Если бы я был сделан из теста, я бы сам себя съел, чтобы никому не досталось.
Мы быстро-быстро читаем молитву, сложив руки и закрыв глаза. Я молюсь, чтобы Иоанн Креститель и младенец Иисус пришли поиграть с Дорой и Бутс. Ма молится, чтобы солнечное тепло растопило снег, облепивший наше окно на крыше.
— Я могу немного попить?
— Сразу же, как только проснешься утром, — говорит Ма, натягивая свою футболку.
— Нет, я хочу сегодня.
Она кивает на часы, которые показывают 8:57; осталось всего три минуты до девяти. Поэтому я залезаю в шкаф, и ложусь на подушку, и закутываюсь в одеяло, серое и пушистое, с красным кантом. Прямо надо мной висит рисунок меня, о котором я уже успел позабыть. Ма заглядывает в шкаф.
— Три поцелуя?
— Нет, пять для мистера Пятилетнего.
Она пять раз целует меня и со скрипом закрывает дверцы.
Но в щели пробивается свет, и я могу видеть кое-что на рисунке — черты, похожие на мамины, и нос, который похож только на мой собственный. Я трогаю бумагу — она шелковистая на ощупь. Я вытягиваюсь так, что моя голова и ноги упираются в стенки шкафа. Я слушаю, как Ма надевает свою ночную футболку и принимает таблетку, убивающую боль. Она всегда пьет две таблетки на ночь, поскольку, как она говорит, боль похожа на воду — она разливается, как только Ма ложится в постель. Ма выплевывает зубную пасту.
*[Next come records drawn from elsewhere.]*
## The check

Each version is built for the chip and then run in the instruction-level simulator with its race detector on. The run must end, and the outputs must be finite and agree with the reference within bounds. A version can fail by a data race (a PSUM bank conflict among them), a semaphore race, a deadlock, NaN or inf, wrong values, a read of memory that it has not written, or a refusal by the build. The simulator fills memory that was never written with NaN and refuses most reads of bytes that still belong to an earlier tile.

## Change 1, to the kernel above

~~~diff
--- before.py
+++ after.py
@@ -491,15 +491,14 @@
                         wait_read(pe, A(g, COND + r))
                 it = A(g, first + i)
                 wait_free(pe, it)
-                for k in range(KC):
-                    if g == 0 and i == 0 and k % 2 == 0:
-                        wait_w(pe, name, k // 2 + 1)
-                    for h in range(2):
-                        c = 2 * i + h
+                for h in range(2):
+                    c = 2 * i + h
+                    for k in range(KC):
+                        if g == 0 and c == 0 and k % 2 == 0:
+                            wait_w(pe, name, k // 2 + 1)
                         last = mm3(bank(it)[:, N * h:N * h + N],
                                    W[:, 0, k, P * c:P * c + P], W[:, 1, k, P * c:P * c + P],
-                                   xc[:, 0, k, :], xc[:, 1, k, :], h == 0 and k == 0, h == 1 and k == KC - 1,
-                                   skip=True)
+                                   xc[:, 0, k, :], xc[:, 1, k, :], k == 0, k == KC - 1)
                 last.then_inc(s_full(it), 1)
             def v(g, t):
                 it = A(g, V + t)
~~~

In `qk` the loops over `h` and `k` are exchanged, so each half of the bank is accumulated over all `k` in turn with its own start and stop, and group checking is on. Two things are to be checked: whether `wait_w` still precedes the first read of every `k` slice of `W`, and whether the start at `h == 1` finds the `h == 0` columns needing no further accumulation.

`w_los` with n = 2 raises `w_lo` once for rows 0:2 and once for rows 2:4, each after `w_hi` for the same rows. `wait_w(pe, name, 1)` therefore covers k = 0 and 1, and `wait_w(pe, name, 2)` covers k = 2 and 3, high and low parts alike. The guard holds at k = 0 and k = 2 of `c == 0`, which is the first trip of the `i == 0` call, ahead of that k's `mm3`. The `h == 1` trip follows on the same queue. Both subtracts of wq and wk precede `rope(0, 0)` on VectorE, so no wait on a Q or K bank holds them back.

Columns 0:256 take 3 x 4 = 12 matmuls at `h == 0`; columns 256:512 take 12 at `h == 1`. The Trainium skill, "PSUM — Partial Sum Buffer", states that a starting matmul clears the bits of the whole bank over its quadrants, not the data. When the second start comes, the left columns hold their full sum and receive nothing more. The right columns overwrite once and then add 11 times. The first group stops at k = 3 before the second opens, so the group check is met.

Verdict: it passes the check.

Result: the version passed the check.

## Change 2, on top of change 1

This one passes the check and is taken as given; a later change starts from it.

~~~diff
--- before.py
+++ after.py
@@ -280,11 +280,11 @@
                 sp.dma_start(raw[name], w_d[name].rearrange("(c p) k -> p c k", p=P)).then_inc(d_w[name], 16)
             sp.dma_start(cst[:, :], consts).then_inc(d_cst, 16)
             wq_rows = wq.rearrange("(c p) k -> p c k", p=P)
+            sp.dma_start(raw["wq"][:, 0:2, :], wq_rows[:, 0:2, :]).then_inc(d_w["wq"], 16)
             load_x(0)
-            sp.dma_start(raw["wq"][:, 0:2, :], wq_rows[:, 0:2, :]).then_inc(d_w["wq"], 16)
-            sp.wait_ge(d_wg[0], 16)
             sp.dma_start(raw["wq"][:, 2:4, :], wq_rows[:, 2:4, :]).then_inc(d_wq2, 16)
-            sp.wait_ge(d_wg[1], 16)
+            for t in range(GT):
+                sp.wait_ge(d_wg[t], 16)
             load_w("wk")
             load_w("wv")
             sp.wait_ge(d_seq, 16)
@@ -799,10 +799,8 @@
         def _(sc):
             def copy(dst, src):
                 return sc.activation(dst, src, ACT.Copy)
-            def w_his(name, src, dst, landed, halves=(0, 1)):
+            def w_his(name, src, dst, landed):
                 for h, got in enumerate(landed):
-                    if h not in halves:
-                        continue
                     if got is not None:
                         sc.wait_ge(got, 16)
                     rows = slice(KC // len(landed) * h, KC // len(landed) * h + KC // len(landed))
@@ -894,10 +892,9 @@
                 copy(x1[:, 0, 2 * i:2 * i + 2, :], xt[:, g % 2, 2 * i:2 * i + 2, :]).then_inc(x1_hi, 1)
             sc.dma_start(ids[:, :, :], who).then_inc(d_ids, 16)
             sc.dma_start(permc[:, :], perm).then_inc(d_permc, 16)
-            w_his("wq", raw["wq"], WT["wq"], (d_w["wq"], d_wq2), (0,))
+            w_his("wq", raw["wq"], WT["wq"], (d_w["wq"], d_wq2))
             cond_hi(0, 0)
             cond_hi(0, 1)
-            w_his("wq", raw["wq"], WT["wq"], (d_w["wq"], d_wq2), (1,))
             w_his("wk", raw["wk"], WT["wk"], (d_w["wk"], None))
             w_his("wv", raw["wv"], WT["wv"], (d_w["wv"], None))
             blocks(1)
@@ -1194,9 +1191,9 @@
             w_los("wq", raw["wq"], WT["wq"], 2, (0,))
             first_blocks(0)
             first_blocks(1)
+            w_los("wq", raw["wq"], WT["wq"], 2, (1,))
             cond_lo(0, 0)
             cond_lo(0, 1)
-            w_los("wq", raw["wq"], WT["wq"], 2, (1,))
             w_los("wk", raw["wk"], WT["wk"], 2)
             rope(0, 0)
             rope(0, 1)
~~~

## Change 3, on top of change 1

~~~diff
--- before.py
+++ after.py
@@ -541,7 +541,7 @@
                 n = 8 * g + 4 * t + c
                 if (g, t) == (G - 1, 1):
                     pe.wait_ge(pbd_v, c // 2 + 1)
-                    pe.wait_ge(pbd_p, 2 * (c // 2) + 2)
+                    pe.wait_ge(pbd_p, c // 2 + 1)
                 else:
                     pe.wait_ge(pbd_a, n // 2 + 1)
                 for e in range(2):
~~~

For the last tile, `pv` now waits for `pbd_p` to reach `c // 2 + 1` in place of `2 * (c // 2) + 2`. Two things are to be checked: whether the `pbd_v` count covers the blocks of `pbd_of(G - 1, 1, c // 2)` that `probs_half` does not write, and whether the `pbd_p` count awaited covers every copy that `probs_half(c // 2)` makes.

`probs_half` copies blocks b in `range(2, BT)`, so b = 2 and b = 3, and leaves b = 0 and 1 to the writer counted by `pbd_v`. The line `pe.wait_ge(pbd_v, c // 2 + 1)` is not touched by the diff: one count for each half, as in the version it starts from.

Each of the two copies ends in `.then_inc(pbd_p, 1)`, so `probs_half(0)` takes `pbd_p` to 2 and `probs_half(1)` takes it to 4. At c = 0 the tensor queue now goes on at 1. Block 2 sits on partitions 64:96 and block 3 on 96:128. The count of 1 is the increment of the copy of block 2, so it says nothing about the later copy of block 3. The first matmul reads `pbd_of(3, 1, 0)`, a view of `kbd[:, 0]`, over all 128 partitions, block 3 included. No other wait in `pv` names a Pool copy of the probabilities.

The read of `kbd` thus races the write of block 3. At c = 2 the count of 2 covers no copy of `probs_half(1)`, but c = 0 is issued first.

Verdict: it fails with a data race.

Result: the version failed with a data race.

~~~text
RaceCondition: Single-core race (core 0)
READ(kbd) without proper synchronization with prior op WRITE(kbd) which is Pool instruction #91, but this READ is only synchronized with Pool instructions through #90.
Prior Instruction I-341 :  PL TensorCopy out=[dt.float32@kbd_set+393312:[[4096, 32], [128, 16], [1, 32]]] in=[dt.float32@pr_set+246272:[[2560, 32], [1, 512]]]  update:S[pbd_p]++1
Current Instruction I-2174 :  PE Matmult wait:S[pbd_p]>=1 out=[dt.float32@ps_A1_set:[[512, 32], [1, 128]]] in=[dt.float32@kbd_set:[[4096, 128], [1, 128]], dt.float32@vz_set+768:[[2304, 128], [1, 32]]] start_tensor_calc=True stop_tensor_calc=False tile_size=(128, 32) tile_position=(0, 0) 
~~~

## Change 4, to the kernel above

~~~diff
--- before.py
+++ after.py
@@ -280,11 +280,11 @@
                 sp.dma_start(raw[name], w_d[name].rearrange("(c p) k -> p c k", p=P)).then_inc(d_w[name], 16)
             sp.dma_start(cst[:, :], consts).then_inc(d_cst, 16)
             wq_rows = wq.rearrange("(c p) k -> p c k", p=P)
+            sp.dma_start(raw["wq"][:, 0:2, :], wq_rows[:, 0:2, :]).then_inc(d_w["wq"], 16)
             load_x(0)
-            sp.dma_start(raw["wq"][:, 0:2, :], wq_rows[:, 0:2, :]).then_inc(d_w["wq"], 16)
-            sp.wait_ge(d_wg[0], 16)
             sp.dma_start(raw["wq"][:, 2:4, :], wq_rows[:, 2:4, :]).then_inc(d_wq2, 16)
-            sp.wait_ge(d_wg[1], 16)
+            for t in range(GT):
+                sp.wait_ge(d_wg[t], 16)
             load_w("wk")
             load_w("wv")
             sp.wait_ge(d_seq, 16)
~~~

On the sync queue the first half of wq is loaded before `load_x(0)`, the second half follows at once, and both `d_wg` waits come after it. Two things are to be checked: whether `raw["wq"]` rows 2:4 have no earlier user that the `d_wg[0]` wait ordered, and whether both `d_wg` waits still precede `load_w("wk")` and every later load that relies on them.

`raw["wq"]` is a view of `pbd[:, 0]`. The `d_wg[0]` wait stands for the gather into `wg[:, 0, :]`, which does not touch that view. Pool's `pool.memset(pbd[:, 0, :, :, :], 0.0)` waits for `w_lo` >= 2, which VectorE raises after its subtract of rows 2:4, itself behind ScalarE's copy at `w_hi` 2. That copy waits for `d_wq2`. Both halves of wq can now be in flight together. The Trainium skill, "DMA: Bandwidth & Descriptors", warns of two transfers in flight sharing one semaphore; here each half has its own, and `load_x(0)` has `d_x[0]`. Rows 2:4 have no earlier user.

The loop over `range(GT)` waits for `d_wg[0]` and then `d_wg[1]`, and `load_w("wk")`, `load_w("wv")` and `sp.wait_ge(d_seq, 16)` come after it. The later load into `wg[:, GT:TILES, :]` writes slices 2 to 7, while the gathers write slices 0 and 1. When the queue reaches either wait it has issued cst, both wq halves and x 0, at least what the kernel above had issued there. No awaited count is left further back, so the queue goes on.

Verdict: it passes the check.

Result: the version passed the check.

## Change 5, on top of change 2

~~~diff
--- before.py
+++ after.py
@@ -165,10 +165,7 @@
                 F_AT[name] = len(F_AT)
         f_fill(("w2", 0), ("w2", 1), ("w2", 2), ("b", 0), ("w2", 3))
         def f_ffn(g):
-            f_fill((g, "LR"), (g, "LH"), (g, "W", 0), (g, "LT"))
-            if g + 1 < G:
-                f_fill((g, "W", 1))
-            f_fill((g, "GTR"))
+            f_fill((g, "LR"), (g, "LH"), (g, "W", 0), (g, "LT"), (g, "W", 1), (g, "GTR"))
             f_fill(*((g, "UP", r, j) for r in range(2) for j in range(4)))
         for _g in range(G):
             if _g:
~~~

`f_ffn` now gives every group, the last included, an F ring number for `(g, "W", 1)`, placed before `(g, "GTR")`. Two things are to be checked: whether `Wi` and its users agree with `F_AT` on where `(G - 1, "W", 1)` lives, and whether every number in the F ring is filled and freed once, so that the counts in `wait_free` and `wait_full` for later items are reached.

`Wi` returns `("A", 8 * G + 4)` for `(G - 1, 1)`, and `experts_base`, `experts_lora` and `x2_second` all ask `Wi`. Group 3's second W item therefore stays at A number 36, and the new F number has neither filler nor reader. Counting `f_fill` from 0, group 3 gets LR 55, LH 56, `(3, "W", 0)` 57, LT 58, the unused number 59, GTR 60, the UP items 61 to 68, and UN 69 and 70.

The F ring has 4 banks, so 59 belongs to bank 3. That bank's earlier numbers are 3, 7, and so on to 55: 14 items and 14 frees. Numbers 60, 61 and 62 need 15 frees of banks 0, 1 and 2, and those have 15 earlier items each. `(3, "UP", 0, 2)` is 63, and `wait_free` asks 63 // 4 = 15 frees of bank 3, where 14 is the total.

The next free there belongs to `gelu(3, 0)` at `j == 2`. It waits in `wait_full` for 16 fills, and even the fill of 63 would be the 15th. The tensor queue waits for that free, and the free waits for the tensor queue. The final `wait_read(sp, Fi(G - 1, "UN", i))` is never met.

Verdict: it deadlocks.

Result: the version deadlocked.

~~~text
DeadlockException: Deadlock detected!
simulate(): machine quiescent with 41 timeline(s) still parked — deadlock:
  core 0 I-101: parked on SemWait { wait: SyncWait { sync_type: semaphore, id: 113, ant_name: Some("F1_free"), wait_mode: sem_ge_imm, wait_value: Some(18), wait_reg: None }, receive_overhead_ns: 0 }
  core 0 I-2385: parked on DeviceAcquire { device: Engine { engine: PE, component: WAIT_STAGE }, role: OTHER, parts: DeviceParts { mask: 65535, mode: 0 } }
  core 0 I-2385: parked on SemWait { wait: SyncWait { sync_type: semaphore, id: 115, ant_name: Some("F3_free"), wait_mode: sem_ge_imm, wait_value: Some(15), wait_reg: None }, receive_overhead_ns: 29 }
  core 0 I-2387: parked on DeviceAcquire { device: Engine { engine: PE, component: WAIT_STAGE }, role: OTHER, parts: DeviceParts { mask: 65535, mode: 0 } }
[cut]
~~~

— Наш друг и приятель Баз чешет свой левый глаз, — начинает Ма.
Я придумываю свой стих:
— Наш друг и приятель За говорит «бла-бла-бла».
— Наш друг Мурзилка живет в морозилке.
— Наша подруга Нола пошла в школу.
— Неудачная рифма, — говорит мама.
— О боже, — рычу я, совсем как Воришка.